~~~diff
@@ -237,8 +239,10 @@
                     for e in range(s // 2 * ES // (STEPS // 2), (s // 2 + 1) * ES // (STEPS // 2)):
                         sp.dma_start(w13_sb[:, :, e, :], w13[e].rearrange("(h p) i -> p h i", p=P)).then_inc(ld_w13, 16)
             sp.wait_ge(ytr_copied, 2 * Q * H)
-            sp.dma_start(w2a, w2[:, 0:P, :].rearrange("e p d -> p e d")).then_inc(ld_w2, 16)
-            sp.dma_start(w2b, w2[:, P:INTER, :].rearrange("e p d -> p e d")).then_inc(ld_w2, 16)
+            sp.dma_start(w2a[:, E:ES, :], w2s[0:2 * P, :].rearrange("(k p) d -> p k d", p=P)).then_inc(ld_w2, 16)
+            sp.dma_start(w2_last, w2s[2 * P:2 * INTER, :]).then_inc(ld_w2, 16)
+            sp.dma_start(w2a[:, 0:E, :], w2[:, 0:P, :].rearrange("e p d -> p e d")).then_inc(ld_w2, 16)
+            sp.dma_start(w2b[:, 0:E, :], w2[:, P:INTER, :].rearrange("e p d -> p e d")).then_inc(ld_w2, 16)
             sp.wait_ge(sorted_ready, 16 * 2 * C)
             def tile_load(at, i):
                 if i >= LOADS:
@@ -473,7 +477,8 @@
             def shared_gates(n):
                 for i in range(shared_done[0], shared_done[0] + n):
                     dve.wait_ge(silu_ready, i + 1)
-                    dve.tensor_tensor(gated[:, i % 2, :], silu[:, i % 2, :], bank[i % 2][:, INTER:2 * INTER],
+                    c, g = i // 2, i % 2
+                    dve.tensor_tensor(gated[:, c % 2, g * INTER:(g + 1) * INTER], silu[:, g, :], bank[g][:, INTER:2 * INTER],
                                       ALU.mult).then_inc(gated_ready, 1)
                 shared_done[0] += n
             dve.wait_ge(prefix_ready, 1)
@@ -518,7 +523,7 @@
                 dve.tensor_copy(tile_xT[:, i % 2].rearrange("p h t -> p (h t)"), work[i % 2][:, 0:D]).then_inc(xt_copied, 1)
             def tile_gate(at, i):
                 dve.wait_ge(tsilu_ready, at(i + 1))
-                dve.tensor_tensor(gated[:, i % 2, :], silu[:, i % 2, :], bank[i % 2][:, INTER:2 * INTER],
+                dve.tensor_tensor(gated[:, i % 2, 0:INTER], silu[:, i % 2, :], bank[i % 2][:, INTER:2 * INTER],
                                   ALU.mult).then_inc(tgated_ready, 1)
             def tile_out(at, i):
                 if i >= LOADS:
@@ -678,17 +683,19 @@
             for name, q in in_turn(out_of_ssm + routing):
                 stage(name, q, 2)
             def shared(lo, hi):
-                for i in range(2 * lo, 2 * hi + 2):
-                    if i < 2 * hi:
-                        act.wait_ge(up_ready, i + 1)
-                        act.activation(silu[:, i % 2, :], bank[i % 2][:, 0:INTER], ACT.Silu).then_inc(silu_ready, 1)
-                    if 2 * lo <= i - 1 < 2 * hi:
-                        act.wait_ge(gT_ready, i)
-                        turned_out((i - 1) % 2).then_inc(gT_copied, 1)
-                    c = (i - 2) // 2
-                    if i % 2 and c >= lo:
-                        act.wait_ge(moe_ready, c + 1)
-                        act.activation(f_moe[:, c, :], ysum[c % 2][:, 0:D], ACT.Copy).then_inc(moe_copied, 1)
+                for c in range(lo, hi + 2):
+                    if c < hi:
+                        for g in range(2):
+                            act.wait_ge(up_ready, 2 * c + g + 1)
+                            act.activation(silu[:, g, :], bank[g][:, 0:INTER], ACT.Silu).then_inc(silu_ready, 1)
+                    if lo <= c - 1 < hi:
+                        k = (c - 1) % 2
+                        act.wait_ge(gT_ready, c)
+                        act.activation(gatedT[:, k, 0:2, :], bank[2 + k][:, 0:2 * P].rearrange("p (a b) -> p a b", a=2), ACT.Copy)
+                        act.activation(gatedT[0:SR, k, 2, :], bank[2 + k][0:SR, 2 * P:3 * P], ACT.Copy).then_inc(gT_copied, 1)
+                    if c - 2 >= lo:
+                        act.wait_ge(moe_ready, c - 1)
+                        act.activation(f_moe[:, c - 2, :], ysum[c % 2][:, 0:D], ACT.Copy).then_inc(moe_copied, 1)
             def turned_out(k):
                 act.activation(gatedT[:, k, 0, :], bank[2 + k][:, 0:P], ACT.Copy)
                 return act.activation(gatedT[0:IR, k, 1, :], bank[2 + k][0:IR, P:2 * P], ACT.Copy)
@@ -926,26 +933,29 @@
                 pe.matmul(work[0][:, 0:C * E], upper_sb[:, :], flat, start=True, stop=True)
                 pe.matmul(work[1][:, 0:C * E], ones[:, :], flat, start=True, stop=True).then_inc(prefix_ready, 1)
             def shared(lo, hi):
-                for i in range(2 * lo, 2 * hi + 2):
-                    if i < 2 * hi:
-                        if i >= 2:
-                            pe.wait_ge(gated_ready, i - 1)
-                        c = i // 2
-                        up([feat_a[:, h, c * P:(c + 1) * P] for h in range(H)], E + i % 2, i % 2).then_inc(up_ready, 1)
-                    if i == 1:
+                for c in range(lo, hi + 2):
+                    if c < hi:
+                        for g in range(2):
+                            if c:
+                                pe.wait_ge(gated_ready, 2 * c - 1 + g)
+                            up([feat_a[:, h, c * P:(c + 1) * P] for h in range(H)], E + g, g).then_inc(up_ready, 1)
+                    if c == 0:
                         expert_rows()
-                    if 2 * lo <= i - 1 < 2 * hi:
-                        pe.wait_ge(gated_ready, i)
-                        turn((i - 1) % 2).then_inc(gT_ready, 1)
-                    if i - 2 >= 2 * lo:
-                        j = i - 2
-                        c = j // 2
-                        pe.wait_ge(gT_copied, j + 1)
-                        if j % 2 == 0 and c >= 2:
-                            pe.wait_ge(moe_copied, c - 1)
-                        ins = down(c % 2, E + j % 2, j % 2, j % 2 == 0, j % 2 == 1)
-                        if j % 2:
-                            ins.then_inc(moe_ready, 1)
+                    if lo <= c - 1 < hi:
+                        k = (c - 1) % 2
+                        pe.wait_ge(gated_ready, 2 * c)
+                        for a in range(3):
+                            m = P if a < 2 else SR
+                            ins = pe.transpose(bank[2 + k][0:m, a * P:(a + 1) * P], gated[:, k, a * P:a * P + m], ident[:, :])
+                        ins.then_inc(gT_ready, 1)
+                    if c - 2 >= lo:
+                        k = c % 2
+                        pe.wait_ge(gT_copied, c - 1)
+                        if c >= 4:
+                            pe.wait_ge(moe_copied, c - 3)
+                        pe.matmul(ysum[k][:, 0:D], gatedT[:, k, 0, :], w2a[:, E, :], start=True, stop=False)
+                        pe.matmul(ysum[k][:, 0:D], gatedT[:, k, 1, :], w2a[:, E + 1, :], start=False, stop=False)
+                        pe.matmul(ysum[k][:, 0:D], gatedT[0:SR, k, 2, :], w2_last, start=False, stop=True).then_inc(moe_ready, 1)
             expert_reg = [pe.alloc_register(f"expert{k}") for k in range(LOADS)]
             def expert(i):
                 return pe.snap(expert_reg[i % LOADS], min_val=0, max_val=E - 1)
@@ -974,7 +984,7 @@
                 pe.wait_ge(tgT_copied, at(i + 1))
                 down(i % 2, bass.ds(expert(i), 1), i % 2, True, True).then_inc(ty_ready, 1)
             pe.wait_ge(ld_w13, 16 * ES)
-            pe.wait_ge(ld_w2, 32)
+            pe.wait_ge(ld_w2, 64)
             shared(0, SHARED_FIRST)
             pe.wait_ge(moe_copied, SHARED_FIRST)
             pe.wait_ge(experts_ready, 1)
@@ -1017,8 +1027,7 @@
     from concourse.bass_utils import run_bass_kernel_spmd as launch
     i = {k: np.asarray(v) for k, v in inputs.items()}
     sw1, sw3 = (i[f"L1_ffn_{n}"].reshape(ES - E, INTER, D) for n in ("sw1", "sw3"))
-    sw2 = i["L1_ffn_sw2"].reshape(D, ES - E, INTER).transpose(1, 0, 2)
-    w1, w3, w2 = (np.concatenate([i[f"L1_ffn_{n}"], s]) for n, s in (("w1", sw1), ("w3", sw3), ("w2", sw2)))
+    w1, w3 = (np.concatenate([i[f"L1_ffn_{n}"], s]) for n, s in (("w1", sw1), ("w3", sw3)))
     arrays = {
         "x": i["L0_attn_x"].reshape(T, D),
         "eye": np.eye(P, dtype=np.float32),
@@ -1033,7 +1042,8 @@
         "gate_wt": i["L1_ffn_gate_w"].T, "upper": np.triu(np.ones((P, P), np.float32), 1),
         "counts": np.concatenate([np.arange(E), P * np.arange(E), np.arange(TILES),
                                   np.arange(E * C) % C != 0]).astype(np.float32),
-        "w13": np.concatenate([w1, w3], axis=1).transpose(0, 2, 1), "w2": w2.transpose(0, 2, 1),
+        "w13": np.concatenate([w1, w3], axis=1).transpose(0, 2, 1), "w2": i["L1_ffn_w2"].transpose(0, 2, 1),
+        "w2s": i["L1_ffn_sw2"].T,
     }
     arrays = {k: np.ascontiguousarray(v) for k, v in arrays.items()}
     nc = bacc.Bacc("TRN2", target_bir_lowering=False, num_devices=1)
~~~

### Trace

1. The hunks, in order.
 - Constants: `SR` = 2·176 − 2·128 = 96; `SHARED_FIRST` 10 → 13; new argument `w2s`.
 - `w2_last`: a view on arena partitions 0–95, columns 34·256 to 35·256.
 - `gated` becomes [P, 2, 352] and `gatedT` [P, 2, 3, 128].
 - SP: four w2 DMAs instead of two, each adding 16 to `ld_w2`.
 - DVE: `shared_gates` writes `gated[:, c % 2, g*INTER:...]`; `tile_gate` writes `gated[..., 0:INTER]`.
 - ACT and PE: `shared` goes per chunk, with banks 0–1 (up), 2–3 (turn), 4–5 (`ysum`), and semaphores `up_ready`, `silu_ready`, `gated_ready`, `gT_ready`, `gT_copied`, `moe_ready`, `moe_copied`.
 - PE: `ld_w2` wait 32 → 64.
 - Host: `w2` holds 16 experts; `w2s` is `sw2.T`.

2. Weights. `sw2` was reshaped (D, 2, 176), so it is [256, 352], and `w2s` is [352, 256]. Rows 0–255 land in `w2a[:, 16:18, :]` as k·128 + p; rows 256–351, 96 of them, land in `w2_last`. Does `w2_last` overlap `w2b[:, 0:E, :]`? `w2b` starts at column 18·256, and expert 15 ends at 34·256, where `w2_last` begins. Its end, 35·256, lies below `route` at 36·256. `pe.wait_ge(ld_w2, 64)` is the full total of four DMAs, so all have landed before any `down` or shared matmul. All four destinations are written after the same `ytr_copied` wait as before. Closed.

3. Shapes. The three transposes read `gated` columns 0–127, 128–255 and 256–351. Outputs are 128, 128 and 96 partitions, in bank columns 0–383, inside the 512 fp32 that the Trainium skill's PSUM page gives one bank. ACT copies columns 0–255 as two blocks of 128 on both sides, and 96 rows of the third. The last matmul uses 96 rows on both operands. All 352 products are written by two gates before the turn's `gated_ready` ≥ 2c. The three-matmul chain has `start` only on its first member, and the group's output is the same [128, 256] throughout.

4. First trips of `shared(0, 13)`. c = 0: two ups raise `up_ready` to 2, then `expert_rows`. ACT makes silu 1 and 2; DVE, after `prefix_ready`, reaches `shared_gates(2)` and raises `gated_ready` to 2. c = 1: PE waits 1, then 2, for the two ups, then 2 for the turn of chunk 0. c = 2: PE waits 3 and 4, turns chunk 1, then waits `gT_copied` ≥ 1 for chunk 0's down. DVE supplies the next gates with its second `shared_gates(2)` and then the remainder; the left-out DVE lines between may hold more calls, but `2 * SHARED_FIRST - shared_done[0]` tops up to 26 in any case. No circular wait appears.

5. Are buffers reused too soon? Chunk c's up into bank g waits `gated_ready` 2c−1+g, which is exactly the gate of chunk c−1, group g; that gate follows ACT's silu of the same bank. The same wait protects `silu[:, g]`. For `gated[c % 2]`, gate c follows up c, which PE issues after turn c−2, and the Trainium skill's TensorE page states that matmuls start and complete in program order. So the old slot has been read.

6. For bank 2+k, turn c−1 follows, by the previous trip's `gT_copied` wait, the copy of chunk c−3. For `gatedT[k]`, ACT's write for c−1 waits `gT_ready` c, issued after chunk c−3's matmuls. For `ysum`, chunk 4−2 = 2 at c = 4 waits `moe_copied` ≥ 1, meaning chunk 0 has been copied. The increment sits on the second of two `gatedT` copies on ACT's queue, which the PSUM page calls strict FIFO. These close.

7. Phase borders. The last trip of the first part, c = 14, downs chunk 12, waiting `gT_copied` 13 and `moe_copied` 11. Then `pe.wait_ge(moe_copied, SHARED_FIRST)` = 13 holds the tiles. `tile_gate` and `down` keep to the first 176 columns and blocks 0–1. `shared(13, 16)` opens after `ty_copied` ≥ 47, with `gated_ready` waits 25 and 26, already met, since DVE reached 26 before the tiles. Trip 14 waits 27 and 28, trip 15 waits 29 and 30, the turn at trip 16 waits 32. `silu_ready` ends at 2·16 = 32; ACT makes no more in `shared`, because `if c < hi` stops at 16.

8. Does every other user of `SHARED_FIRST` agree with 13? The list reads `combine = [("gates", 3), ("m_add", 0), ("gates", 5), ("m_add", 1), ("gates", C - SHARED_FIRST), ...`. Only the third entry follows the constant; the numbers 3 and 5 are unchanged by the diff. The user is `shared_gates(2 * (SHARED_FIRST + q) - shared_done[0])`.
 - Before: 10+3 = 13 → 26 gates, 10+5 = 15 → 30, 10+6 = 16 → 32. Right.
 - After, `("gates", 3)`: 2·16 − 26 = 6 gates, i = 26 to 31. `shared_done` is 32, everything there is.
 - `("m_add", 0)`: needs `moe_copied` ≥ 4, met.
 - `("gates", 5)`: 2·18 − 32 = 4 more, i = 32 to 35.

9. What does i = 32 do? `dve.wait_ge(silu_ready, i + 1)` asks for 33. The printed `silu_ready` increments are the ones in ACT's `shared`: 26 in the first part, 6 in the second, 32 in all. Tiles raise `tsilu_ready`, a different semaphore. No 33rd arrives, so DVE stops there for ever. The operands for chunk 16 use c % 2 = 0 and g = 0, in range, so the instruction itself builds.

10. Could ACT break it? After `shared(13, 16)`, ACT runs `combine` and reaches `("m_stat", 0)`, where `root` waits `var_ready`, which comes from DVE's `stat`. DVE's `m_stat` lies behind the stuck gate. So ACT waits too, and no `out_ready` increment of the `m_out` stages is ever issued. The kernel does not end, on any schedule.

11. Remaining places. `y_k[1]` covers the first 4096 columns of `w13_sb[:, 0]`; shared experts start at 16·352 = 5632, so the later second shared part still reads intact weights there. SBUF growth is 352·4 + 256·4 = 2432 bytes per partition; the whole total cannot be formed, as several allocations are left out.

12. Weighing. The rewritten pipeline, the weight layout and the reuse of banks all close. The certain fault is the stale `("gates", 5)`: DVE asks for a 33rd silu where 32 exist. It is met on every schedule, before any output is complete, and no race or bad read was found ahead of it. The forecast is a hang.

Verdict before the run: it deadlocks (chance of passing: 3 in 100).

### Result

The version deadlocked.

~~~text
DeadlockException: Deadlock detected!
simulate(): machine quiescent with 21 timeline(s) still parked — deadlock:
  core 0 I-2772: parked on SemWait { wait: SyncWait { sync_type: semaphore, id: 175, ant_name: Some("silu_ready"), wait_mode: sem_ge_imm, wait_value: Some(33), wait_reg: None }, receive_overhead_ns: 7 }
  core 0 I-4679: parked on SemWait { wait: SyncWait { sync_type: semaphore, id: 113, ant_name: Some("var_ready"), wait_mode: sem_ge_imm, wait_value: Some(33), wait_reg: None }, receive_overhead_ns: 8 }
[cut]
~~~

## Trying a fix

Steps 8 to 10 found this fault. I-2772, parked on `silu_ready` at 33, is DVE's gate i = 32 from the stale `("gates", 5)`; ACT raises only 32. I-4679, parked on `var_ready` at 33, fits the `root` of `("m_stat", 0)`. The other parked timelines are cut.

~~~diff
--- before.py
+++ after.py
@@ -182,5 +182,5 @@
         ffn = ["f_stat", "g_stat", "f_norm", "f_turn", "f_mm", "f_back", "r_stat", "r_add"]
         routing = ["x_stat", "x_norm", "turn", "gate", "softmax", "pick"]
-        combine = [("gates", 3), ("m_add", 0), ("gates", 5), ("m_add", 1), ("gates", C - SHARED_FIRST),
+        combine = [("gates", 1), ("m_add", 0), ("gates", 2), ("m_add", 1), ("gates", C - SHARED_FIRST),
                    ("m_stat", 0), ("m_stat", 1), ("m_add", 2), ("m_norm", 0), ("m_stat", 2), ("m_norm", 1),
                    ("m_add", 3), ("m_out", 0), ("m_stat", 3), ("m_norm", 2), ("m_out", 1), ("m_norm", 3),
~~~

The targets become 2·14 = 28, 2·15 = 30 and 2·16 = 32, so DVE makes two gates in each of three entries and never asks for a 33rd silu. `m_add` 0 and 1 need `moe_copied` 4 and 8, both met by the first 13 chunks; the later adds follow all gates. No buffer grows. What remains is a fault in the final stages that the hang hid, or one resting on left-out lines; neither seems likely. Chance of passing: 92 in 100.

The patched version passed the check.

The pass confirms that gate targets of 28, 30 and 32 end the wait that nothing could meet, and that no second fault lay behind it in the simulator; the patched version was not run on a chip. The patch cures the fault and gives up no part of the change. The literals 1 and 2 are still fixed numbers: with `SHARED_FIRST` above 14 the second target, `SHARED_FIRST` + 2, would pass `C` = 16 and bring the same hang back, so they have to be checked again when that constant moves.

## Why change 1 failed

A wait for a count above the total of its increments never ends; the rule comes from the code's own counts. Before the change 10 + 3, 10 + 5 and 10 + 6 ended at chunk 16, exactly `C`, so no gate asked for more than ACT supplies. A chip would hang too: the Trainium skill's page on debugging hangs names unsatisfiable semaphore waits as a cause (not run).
****************
• Required work:
Filter the entries above and keep only the lines with the word "calls".

• Task result:
4. First trips of `shared(0, 13)`. c = 0: two ups raise `up_ready` to 2, then `expert_rows`. ACT makes silu 1 and 2; DVE, after `prefix_ready`, reaches `shared_gates(2)` and raises `gated_ready` to 2. c = 1: PE waits 1, then 2, for the two ups, then 2 for the turn of chunk 0. c = 2: PE waits 3 and 4, turns chunk 1, then waits `gT_copied` ≥ 1 for chunk 0's down. DVE supplies the next gates with its second `shared_gates(2)` and then the remainder; the left-out DVE lines between may hold more calls, but `2 * SHARED_FIRST - shared_done[0]` tops up to 26 in any case. No circular wait appears.
6. For bank 2+k, turn c−1 follows, by the previous trip's `gT_copied` wait, the copy of chunk c−3. For `gatedT[k]`, ACT's write for c−1 waits `gT_ready` c, issued after chunk c−3's matmuls. For `ysum`, chunk 4−2 = 2 at c = 4 waits `moe_copied` ≥ 1, meaning chunk 0 has been copied. The increment sits on the second of two `gatedT` copies on ACT's queue, which the PSUM page calls strict FIFO. These close.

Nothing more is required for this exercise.